Smart strategies to consider to optimize brain power for kids

  • Provide a brainy breakfast: Dozens of research studies have proven that children who eat a high-protein breakfast perform better in school. Good breakfast examples include a fruit and veggie smoothie, Greek yogurt with blueberries, oatmeal with chia seed and cinnamon or poached eggs. Blueberries are particularly good to include because they contain flavonoids: antioxidants that support brain health. (Sprinkle Sunfiber in their smoothies, yogurt or oatmeal to support their digestive health without changing the taste or consistency of their breakfast.)
  • Raise a grazer: Grazing, or eating small frequent meals and snacks, is good for the brain because it helps to steady blood sugar and energy levels. When children run out of fuel, their blood sugar dips. This can cause fatigue, poor concentration and even behavioural problems. Pack high-energy, school-safe snacks such as dried apricots, raisins, sunflower seeds, nut-free granola, and vegetable sticks and hummus.
  • Feed fish: Research suggests that children who get omega-3 fats plus protein have better school performance. Recent studies have also shown that omega-3 fish oil supplements can improve learning and concentration in kids. Since it is almost impossible to get kids to eat enough fish to meet the requirements, it’s smart to supplement their fish oil intake. Look for a quality fish oil supplement designed for kids. There are liquid and gummy supplements that offer the benefits of omega-3 fats without the fishy taste.
  • Cut the sugar: Discourage your child from eating these ‘dumb foods’ such as candy, soft drinks and convenience foods. These are often loaded with sugar, flooding the body with empty calories and some contain MSG, aspartame and dyes, that can cause mood swings, headaches, behaviour problems and compromise overall health.

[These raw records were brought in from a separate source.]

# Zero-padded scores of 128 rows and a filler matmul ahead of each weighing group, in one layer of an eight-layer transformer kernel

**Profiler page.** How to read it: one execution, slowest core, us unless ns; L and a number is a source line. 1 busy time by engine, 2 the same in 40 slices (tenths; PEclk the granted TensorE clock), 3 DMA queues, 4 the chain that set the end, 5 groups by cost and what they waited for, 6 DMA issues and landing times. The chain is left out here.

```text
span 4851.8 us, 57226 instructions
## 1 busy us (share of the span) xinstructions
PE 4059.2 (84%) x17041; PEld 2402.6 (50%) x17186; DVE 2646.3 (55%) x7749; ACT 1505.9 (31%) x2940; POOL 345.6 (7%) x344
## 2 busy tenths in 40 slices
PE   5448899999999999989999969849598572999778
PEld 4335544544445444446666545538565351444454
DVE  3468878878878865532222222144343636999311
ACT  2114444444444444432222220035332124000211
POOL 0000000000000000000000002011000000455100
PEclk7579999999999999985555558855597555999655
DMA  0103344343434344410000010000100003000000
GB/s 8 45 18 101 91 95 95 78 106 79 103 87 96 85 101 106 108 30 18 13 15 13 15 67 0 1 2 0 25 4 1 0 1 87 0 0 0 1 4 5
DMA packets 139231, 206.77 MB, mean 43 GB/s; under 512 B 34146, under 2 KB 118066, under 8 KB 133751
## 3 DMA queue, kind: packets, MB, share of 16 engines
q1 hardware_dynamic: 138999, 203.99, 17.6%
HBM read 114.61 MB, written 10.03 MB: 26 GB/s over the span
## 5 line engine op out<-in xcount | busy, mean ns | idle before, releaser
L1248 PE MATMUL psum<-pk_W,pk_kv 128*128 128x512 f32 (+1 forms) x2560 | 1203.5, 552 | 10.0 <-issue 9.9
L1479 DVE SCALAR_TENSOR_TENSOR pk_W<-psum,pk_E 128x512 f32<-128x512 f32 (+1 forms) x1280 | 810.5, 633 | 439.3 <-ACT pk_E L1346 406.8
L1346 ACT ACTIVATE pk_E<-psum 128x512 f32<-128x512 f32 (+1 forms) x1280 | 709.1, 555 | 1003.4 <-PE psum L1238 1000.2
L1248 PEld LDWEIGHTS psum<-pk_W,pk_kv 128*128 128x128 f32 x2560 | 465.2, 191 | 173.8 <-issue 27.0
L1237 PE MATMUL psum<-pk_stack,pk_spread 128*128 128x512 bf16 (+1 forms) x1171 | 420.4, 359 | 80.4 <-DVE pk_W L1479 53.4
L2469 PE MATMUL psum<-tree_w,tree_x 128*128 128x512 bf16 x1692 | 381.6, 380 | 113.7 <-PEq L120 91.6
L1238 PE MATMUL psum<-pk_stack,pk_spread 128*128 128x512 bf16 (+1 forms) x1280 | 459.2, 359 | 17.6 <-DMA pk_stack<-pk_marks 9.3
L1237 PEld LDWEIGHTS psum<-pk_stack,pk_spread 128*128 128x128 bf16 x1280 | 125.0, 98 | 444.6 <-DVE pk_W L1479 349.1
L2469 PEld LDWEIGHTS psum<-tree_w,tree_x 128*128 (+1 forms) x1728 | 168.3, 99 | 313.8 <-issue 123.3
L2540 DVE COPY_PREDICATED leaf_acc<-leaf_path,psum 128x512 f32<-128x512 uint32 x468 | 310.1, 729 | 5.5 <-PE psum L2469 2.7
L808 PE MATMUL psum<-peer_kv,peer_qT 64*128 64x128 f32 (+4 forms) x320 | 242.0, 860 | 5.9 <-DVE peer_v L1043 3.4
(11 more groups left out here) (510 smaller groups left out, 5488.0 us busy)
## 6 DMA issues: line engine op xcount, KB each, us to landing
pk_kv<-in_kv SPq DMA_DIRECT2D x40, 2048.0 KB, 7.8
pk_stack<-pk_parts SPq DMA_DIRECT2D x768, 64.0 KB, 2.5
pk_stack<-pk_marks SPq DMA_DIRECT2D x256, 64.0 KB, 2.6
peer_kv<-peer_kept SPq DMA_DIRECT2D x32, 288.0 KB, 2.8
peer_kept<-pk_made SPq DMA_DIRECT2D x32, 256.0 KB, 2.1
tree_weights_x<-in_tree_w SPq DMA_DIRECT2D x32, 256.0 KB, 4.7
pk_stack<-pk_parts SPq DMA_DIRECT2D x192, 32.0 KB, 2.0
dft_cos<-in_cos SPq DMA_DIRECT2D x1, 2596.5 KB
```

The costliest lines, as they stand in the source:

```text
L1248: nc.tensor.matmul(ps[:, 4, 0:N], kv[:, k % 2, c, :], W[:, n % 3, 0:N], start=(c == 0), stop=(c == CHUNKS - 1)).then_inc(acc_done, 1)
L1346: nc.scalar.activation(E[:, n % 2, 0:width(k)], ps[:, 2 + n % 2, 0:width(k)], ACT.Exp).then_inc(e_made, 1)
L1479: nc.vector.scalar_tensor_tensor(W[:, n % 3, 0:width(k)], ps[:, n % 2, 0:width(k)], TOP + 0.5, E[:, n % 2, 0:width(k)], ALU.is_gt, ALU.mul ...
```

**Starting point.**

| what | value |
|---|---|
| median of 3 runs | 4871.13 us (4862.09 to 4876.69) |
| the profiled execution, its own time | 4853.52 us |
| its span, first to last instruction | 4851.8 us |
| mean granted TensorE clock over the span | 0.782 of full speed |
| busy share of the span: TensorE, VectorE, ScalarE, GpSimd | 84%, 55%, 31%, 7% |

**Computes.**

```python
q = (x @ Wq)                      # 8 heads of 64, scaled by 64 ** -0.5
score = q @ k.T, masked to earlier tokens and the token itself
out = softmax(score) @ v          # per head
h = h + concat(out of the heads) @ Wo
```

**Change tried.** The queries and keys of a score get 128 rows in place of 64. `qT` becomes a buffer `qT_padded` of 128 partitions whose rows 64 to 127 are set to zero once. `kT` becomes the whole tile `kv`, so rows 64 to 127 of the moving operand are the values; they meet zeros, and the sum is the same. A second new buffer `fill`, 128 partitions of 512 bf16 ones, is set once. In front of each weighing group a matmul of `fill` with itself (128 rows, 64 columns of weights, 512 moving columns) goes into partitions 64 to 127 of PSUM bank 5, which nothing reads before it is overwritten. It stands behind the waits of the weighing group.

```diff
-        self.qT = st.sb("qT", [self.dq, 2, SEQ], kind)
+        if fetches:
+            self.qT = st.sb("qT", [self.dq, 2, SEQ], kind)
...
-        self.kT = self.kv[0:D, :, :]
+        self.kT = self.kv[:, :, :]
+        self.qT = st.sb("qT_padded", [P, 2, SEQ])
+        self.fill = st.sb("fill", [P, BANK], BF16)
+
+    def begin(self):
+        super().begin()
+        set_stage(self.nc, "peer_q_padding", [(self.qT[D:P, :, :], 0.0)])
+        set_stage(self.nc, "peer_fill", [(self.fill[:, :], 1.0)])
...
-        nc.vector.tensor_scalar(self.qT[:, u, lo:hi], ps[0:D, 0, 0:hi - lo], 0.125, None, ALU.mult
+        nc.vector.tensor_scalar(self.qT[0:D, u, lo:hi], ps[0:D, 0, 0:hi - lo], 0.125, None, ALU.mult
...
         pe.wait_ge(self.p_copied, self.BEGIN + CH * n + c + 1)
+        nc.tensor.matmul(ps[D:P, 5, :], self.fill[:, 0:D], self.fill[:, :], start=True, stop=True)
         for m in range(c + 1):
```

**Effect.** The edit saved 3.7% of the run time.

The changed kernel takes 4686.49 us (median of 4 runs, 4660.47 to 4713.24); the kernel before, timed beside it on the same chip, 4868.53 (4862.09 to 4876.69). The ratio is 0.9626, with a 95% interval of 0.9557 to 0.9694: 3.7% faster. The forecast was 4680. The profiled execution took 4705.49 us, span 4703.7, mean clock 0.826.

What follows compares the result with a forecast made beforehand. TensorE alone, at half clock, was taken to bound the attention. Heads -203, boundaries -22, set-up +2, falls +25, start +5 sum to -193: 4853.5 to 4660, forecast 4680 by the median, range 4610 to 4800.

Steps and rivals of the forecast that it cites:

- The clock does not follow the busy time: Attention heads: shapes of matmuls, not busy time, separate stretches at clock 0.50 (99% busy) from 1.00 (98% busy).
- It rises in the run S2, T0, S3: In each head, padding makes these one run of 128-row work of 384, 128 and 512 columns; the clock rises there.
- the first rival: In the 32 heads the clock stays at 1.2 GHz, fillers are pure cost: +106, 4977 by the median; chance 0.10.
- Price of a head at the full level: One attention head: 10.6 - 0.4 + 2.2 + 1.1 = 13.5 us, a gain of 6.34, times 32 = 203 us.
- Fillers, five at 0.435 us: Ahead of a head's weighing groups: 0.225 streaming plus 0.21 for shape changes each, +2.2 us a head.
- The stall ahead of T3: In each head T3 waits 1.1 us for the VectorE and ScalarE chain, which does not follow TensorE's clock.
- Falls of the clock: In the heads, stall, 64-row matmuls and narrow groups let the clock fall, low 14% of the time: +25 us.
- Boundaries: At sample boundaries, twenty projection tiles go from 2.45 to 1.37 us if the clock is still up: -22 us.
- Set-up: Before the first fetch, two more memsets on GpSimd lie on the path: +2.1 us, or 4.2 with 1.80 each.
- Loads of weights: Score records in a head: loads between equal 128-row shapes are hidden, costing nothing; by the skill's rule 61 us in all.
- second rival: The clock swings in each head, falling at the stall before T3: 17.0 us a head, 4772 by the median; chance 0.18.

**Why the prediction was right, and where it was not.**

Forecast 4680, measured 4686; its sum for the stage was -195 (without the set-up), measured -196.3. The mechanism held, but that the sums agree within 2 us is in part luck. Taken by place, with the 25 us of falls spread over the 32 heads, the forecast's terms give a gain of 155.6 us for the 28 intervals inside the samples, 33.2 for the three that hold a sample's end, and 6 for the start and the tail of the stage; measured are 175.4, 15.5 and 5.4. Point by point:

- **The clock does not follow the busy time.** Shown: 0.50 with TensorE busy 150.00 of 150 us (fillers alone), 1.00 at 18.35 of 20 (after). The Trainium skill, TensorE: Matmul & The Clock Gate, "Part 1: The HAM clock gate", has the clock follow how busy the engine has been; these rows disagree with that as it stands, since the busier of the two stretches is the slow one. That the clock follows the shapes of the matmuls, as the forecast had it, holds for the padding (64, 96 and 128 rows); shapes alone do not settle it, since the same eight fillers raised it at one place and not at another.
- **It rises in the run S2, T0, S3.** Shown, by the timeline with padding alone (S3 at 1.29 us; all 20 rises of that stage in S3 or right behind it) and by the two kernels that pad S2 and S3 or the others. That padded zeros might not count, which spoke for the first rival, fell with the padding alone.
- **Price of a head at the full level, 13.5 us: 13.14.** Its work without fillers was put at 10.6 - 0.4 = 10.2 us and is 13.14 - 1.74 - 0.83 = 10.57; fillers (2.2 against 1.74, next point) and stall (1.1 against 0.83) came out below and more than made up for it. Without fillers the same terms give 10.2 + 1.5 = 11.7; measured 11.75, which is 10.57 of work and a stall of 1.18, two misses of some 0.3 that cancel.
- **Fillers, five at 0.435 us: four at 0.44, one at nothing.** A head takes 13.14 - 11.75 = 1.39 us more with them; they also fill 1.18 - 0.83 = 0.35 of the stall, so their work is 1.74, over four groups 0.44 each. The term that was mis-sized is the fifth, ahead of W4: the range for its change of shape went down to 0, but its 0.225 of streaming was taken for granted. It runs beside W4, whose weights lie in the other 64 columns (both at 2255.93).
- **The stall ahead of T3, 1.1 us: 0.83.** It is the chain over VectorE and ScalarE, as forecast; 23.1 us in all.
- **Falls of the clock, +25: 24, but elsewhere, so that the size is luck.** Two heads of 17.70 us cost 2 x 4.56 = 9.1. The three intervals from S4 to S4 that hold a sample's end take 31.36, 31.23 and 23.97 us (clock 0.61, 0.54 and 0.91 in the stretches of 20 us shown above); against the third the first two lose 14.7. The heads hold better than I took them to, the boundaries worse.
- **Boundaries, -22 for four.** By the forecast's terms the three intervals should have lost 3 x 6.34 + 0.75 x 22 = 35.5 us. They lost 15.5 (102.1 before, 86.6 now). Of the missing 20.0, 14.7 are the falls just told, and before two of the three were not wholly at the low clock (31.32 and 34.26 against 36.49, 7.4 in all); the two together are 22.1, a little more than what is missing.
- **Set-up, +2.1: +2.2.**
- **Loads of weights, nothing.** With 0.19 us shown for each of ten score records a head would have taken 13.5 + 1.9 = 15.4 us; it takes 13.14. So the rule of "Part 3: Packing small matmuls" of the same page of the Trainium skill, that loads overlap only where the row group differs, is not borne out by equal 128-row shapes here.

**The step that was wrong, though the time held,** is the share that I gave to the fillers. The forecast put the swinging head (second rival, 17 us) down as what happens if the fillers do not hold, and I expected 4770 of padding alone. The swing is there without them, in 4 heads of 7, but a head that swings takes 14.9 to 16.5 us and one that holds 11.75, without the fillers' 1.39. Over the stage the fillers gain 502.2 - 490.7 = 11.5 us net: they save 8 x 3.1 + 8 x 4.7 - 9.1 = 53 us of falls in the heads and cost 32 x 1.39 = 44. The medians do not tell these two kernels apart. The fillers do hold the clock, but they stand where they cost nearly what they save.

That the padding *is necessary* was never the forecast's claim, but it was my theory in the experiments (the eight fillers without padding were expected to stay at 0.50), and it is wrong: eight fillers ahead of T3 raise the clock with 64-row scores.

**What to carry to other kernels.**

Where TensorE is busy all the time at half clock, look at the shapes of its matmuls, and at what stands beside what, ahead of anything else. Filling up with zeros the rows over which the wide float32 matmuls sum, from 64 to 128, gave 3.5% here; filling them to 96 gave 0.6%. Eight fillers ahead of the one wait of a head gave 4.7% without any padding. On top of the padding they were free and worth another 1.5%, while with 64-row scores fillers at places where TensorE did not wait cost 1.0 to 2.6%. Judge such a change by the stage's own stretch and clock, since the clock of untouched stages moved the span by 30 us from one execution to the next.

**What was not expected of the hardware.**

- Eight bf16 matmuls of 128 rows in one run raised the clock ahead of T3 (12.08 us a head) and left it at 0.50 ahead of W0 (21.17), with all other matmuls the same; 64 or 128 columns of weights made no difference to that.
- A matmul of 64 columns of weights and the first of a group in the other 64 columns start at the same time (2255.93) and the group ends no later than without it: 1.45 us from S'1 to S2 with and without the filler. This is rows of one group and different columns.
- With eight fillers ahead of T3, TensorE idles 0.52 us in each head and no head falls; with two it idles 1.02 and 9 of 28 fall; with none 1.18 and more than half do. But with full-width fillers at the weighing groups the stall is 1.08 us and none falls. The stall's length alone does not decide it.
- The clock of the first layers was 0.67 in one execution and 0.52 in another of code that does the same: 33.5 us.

  • Make sleep a priority: Sleep is absolutely essential for mental and physical health. The amount of sleep required varies by age. Children aged five to 12 need 10-11 hours of sleep; and those 12 to 18 years old require 8 to 9 hours per day. Not getting enough sleep can affect a child’s behaviour, concentration, memory and ability to do well in school. Poor sleep quality is a common problem among children diagnosed with Attention Deficit/Hyperactivity Disorder (ADHD). To improve sleep quality, try to get your child into a good sleep routine by doing relaxing activities in the evening such as reading (no video games), going to bed and waking at approximately the same time, avoiding sugar/caffeine and making your child’s room quiet and dark. For children who struggle with sleep, talk with your healthcare provider about supplemental support. One option to consider is Suntheanine. This clinically studied amino acid helps to improve sleep quality, while also improving daytime focus and concentration. One study of boys with ADHD ages 8 to 12 found that supplementing with Suntheanine improved sleep efficiency scores with no significant adverse effects.
  • Ensure adequate hydration: Water is critical for brain health. The Institute of Medicine, which sets guidelines for water and nutrient intakes for North Americans, recommends 1.7 litres for children age 4 to 8, 2.4 litres for boys 9 to 13 years and 2.1 litres for girls 9 to 13 years. Dehydration can cause fatigue, and impair memory and concentration. Ensure your kids get adequate water by encouraging them to drink water before/after school, with meals and when exercising. Pack a reusable water bottle in their backpacks.
  • Run, play and have fun: Exercise improves blood flow to the brain. This is like watering and fertilizing a garden. More blood means more nutrients. When you move your muscles during vigorous exercise, especially the large muscles in your arms and legs, your heart works harder to pump blood through your veins and arteries. A study of 20,000 Danish kids between the ages of 5 and 19 found that kids who cycled or walked to school, rather than traveling by car or bus, performed measurably better on tasks demanding concentration, such as solving puzzles. The effects lasted for up to four hours after they got to school.

As always, parents should lead by example. All of the suggestions above are good for adult brains too!